BEGIN WORKING DATA
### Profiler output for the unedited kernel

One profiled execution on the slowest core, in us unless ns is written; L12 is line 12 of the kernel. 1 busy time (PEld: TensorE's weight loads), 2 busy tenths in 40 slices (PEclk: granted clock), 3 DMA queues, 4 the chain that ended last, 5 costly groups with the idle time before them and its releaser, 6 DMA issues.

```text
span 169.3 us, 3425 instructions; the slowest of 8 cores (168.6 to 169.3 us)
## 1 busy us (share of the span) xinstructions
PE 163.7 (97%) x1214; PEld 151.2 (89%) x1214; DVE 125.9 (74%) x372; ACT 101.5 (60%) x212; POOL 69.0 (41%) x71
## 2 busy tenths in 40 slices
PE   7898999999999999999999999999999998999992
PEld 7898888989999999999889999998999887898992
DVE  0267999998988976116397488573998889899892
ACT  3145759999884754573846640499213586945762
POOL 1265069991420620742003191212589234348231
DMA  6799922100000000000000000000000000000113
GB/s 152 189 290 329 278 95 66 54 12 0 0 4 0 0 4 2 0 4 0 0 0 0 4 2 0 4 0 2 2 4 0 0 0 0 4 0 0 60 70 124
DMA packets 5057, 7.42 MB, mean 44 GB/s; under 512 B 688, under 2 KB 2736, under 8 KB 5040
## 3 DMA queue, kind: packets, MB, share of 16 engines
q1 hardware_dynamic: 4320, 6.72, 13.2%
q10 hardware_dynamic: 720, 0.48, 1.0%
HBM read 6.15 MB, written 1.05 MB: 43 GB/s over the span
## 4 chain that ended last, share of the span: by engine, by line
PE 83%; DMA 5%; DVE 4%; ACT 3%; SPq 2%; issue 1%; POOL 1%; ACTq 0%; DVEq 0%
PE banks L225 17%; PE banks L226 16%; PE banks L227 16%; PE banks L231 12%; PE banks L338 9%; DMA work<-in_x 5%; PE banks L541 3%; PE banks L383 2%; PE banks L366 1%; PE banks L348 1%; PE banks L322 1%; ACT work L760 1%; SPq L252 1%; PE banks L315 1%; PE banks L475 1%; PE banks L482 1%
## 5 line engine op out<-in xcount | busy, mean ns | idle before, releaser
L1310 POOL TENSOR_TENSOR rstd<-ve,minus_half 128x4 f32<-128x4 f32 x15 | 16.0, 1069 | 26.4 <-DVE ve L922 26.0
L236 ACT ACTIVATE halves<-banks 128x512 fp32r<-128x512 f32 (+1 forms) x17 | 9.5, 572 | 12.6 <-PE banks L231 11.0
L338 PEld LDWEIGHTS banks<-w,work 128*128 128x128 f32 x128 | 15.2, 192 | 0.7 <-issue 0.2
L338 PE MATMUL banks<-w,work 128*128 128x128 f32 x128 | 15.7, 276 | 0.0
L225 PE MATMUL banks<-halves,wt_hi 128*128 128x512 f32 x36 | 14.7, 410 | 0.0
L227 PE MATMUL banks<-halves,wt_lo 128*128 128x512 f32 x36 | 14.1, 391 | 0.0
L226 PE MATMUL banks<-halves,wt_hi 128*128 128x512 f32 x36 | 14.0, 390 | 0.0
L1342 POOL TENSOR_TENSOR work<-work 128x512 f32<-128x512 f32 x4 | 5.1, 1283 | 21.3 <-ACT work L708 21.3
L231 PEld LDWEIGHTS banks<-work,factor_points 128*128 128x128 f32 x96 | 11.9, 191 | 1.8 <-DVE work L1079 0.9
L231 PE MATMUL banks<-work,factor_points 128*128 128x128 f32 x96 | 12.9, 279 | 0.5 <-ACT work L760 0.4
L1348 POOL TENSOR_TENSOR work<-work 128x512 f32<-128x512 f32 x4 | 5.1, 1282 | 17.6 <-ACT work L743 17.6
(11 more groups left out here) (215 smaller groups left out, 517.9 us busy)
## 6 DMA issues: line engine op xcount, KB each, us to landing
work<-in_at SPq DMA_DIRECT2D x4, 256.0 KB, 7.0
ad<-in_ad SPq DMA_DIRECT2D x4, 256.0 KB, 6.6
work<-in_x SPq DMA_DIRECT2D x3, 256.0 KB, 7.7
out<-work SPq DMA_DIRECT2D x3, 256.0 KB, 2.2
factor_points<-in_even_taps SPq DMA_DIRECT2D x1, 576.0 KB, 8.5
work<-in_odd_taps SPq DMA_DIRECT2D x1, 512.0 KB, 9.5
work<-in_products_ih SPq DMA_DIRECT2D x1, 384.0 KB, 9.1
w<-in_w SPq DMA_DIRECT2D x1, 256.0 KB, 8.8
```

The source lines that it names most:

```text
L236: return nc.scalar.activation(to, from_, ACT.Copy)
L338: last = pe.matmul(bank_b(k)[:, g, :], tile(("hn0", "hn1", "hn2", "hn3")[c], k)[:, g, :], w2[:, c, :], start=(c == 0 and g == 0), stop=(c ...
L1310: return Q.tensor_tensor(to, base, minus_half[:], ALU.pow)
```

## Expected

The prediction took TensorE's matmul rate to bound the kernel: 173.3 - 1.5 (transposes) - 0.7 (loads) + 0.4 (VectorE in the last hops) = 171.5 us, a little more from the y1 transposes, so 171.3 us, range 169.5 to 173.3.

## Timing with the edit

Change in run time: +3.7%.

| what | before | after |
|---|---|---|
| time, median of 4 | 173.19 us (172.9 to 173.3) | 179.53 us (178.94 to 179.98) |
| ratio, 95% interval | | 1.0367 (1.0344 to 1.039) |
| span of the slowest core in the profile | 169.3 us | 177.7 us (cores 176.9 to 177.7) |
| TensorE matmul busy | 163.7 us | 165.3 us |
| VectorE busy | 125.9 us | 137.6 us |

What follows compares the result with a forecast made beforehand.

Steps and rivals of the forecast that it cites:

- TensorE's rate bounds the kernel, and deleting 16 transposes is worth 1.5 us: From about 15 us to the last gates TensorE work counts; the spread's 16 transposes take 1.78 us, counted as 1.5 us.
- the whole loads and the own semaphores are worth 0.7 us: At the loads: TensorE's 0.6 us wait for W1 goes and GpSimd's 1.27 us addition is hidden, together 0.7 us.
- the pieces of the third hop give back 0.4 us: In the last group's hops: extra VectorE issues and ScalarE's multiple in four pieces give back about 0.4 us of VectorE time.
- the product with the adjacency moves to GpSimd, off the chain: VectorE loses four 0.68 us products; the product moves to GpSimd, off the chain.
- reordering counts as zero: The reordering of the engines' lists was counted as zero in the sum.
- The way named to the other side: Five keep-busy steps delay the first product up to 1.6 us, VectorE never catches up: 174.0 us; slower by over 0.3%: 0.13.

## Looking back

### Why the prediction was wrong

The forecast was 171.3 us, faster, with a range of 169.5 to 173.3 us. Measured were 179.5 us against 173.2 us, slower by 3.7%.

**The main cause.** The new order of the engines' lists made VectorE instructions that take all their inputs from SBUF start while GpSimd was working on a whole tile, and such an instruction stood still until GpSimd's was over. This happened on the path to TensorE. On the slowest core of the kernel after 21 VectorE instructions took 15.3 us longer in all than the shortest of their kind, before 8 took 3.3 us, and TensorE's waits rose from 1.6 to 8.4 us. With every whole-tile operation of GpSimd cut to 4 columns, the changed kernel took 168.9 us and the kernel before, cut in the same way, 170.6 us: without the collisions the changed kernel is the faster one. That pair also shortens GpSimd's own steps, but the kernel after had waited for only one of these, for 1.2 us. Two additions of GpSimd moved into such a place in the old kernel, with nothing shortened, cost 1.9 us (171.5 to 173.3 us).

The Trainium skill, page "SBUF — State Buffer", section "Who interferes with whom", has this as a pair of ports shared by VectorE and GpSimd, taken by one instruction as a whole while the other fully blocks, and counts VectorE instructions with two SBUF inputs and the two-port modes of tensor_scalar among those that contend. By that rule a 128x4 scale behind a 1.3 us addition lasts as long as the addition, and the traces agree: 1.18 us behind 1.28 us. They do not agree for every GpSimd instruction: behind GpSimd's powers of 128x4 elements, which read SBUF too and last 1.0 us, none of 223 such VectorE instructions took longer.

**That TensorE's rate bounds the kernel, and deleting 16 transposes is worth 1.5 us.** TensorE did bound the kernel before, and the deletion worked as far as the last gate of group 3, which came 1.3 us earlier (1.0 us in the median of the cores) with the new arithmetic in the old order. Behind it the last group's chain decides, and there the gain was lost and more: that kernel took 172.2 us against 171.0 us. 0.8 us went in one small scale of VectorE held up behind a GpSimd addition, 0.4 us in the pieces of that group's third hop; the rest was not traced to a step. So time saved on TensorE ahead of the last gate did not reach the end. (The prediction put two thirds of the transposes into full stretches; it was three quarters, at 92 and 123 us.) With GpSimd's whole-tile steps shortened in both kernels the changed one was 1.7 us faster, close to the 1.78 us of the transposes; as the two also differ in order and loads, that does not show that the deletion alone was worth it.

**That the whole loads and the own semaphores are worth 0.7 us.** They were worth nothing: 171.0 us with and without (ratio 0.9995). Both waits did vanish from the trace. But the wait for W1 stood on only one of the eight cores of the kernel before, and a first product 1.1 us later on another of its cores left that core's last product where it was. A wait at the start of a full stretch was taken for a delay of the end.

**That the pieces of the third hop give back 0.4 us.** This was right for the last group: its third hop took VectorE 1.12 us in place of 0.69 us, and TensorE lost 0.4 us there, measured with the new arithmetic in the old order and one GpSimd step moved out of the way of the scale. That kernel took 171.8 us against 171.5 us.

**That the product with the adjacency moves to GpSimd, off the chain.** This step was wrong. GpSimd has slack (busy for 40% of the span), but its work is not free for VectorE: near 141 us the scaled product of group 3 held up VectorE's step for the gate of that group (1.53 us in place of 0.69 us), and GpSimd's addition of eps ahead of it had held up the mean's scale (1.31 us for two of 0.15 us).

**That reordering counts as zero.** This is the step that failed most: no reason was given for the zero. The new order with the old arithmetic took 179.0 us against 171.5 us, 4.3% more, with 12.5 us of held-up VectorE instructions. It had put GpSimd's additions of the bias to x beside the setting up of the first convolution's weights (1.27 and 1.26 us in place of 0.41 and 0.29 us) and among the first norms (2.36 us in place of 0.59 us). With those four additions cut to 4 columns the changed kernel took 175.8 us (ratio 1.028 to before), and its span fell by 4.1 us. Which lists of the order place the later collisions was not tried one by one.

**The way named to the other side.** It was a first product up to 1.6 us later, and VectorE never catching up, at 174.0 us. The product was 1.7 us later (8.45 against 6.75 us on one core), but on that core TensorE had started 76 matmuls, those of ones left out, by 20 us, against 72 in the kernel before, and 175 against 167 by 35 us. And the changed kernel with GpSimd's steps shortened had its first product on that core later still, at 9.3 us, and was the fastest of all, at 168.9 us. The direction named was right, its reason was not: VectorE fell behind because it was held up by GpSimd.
END WORKING DATA
Going back to the entries above, set down exactly the lines that begin at the one with "before | after |" and end at the one with "The forecast was", both included, and nothing else.

| what | before | after |
|---|---|---|
| time, median of 4 | 173.19 us (172.9 to 173.3) | 179.53 us (178.94 to 179.98) |
| ratio, 95% interval | | 1.0367 (1.0344 to 1.039) |
| span of the slowest core in the profile | 169.3 us | 177.7 us (cores 176.9 to 177.7) |
| TensorE matmul busy | 163.7 us | 165.3 us |
| VectorE busy | 125.9 us | 137.6 us |

What follows compares the result with a forecast made beforehand.

Steps and rivals of the forecast that it cites:

- TensorE's rate bounds the kernel, and deleting 16 transposes is worth 1.5 us: From about 15 us to the last gates TensorE work counts; the spread's 16 transposes take 1.78 us, counted as 1.5 us.
- the whole loads and the own semaphores are worth 0.7 us: At the loads: TensorE's 0.6 us wait for W1 goes and GpSimd's 1.27 us addition is hidden, together 0.7 us.
- the pieces of the third hop give back 0.4 us: In the last group's hops: extra VectorE issues and ScalarE's multiple in four pieces give back about 0.4 us of VectorE time.
- the product with the adjacency moves to GpSimd, off the chain: VectorE loses four 0.68 us products; the product moves to GpSimd, off the chain.
- reordering counts as zero: The reordering of the engines' lists was counted as zero in the sum.
- The way named to the other side: Five keep-busy steps delay the first product up to 1.6 us, VectorE never catches up: 174.0 us; slower by over 0.3%: 0.13.

## Looking back

### Why the prediction was wrong

The forecast was 171.3 us, faster, with a range of 169.5 to 173.3 us. Measured were 179.5 us against 173.2 us, slower by 3.7%.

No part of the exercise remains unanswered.